§ What needs to be done
Check every line below for the string "LDWEIGHTS", and copy the lines that contain it.

§ Provided entries
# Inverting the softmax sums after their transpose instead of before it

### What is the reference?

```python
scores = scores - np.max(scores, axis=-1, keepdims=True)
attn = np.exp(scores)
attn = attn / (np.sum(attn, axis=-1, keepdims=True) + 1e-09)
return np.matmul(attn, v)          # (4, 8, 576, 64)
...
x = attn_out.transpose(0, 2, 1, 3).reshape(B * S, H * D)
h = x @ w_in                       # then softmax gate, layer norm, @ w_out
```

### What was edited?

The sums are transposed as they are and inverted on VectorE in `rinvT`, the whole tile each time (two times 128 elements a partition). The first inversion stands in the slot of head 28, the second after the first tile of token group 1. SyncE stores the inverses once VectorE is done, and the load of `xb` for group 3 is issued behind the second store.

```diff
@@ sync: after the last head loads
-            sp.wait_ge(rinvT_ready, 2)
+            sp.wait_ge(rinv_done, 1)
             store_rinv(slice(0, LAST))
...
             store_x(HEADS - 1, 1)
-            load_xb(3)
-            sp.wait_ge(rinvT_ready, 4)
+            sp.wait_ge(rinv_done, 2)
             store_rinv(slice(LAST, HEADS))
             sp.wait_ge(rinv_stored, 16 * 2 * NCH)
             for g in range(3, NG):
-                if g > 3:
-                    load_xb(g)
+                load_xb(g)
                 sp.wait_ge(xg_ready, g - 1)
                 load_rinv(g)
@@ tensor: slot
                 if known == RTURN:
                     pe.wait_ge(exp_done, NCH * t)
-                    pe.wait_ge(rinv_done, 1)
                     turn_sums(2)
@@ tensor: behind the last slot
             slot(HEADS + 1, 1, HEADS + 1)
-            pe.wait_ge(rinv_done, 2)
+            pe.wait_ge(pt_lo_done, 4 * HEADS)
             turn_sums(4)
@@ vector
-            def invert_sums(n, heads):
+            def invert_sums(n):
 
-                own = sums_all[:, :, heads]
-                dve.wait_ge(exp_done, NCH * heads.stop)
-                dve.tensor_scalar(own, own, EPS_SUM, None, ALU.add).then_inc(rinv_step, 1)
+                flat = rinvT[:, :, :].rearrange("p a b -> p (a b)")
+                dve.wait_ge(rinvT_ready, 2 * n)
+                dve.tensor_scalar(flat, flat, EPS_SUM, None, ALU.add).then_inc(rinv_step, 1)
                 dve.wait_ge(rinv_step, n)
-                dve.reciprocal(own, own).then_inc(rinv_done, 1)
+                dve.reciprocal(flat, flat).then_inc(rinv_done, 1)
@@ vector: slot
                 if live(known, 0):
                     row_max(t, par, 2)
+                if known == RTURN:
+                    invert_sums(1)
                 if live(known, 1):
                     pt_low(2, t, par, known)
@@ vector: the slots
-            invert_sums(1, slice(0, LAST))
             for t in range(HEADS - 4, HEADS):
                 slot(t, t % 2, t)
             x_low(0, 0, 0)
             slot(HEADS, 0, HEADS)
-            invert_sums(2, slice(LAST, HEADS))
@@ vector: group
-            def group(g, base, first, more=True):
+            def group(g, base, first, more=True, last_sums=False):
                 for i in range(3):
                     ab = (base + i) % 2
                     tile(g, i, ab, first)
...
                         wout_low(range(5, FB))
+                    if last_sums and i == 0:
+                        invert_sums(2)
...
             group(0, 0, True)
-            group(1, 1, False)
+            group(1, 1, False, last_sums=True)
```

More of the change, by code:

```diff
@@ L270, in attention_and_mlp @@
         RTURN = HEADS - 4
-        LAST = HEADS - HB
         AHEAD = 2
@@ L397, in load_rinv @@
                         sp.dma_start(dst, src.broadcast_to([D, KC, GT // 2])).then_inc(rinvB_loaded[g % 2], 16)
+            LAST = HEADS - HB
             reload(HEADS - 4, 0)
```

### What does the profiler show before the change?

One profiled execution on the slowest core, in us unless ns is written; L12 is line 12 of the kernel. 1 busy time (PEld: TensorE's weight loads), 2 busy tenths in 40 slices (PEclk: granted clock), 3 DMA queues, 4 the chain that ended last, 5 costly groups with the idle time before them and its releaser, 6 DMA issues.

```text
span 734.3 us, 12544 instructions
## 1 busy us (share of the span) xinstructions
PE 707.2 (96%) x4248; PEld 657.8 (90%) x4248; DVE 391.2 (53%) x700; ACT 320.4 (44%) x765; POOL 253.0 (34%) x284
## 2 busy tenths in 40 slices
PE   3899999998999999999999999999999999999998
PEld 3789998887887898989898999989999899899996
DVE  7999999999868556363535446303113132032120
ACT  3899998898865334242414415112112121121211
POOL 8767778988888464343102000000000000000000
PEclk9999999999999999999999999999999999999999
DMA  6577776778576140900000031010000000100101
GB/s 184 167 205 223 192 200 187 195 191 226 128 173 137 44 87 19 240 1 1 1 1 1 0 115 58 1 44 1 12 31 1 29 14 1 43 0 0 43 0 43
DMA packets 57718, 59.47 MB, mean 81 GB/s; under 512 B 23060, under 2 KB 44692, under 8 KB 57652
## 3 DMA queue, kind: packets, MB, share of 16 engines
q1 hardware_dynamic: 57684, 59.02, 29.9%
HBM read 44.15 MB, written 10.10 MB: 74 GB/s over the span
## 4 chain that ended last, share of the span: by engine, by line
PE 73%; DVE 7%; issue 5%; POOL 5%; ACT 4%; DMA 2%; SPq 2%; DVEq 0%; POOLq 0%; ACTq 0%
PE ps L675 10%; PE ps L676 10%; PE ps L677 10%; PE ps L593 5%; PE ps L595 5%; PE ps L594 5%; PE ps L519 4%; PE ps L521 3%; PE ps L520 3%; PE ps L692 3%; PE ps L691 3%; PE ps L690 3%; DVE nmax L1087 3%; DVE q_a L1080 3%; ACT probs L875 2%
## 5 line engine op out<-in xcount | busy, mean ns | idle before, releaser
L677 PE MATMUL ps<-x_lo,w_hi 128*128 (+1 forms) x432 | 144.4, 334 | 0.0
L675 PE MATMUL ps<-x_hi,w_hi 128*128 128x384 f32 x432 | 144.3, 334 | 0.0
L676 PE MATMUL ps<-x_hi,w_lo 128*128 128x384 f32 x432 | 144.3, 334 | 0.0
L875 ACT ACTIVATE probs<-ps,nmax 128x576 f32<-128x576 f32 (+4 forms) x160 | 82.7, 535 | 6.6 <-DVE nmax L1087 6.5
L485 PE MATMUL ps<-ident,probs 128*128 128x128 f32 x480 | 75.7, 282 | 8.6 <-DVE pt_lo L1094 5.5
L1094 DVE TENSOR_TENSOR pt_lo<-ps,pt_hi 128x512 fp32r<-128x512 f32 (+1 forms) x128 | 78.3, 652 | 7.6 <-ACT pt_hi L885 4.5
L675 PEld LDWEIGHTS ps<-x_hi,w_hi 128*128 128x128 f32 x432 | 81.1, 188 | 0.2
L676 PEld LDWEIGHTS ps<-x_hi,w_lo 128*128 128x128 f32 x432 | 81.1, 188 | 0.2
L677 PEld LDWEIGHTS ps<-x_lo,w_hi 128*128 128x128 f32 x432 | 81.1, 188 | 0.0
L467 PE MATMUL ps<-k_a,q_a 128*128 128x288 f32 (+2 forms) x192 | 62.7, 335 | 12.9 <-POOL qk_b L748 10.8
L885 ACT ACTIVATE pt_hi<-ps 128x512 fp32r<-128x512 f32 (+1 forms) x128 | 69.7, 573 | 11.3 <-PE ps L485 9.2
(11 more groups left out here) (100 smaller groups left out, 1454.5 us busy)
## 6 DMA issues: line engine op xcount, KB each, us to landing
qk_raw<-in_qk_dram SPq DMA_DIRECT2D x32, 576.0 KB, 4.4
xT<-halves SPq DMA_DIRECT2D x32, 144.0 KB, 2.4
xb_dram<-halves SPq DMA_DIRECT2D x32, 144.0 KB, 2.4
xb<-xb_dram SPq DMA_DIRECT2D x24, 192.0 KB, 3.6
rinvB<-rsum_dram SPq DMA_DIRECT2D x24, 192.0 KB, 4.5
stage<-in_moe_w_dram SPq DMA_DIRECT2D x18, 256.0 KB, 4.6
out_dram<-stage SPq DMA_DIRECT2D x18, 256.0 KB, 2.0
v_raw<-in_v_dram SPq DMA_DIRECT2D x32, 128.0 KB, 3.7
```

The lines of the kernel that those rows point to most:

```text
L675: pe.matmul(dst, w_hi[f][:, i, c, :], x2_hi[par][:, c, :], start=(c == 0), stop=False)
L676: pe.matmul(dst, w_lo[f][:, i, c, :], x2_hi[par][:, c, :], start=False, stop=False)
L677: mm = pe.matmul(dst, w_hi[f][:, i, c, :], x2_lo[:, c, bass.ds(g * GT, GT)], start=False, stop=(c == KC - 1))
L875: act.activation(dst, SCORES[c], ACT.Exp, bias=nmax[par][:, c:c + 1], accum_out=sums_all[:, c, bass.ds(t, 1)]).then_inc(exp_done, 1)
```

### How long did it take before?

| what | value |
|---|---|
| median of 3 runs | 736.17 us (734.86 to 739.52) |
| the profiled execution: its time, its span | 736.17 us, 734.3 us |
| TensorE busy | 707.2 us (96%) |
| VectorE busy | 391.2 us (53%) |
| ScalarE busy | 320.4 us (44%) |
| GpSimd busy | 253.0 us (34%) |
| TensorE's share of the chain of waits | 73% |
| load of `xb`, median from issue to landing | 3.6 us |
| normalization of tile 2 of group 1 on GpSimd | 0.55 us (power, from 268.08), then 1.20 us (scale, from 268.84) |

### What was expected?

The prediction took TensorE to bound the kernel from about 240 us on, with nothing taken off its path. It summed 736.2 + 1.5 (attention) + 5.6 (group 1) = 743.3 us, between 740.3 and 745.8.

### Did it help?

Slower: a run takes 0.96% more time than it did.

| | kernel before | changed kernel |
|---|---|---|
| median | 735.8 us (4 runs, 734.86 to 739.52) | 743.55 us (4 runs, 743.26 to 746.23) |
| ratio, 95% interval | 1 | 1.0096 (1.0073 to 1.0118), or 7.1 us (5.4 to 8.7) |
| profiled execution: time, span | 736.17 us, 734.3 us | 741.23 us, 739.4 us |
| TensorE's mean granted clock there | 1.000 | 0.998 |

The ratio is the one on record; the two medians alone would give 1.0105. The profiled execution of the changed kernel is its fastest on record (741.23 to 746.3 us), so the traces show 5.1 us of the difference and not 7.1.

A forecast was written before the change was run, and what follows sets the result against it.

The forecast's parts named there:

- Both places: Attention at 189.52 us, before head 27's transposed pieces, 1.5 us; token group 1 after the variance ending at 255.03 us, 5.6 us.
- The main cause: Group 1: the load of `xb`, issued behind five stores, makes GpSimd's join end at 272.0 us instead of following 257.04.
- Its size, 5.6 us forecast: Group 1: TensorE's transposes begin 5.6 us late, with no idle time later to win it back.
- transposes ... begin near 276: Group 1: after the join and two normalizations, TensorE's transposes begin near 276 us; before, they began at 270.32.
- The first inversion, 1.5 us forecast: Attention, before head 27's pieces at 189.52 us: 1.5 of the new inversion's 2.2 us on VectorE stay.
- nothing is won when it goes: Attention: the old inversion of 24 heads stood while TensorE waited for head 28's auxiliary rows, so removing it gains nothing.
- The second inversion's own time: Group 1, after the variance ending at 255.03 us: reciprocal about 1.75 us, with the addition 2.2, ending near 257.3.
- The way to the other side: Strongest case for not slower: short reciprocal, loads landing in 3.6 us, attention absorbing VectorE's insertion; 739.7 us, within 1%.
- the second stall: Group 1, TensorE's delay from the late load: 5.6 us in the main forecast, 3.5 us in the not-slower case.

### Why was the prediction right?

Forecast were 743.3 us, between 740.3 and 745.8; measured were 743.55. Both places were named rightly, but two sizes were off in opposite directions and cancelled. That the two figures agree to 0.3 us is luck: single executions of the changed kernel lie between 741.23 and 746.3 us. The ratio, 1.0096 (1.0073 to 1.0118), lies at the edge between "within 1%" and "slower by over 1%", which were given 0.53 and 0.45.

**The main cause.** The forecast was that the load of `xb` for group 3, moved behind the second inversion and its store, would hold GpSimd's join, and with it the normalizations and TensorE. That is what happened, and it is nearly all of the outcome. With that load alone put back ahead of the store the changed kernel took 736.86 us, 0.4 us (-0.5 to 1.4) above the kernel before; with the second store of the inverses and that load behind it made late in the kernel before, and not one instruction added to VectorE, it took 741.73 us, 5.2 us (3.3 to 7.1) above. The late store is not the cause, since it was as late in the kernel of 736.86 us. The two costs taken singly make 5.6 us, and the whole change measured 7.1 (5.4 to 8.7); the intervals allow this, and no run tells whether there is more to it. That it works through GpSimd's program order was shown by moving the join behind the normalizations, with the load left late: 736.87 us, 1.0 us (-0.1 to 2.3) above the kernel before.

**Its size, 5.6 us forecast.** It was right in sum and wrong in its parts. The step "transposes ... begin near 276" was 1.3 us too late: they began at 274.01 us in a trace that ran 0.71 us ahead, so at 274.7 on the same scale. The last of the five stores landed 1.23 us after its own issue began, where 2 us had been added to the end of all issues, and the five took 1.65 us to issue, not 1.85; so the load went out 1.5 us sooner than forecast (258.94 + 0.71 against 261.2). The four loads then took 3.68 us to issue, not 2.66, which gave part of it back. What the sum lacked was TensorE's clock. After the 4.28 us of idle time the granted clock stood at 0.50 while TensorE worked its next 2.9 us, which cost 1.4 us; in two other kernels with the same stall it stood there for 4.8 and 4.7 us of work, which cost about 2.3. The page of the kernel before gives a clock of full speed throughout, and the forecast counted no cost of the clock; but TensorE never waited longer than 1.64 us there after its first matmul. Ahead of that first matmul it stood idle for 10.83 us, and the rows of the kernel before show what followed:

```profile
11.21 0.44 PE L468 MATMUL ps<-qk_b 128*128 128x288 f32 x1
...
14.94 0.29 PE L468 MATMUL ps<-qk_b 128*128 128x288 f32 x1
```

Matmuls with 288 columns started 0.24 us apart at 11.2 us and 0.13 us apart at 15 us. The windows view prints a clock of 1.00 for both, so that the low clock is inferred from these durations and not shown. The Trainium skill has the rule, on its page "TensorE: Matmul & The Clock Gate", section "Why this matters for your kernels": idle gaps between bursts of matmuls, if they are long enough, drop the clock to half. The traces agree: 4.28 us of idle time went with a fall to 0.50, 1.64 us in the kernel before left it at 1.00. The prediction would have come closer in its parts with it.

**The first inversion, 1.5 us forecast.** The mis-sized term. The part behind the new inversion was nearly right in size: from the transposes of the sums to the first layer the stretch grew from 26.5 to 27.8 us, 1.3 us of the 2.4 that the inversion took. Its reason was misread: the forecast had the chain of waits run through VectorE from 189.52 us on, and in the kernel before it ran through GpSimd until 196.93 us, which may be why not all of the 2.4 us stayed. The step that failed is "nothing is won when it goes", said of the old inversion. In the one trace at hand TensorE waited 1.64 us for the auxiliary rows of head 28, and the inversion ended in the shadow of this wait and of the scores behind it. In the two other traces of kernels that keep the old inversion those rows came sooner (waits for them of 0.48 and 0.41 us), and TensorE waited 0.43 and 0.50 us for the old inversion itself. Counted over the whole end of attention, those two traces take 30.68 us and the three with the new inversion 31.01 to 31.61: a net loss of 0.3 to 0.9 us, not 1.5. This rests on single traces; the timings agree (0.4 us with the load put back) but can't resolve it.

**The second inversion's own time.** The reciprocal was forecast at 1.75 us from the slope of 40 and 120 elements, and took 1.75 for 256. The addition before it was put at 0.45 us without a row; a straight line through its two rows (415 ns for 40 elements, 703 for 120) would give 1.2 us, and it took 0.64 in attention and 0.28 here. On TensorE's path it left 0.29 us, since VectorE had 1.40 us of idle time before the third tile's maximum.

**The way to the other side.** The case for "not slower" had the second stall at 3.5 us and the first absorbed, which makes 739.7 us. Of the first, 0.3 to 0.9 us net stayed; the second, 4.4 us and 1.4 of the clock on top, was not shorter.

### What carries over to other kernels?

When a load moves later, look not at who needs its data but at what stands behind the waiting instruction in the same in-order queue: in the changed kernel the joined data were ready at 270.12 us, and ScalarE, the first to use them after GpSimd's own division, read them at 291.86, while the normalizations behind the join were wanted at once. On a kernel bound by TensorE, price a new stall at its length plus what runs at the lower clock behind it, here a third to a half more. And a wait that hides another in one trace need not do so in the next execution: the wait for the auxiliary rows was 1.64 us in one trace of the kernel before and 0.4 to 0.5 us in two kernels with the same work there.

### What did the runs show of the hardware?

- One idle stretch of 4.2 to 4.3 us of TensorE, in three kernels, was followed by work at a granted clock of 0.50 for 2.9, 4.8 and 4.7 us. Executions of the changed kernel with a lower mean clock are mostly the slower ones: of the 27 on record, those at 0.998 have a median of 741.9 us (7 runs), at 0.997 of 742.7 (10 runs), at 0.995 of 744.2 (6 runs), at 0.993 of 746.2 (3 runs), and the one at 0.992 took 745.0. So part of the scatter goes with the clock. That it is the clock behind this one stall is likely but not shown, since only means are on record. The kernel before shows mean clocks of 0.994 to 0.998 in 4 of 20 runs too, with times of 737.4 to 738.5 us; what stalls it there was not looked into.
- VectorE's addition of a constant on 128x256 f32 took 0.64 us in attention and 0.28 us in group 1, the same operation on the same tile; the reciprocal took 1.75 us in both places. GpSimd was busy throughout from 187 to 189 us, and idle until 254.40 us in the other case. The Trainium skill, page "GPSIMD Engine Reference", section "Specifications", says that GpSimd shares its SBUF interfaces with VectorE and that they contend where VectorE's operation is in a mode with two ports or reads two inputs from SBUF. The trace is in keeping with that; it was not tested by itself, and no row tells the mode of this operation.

§ Finished exercise
L675 PEld LDWEIGHTS ps<-x_hi,w_hi 128*128 128x128 f32 x432 | 81.1, 188 | 0.2
L676 PEld LDWEIGHTS ps<-x_hi,w_lo 128*128 128x128 f32 x432 | 81.1, 188 | 0.2
L677 PEld LDWEIGHTS ps<-x_lo,w_hi 128*128 128x128 f32 x432 | 81.1, 188 | 0.0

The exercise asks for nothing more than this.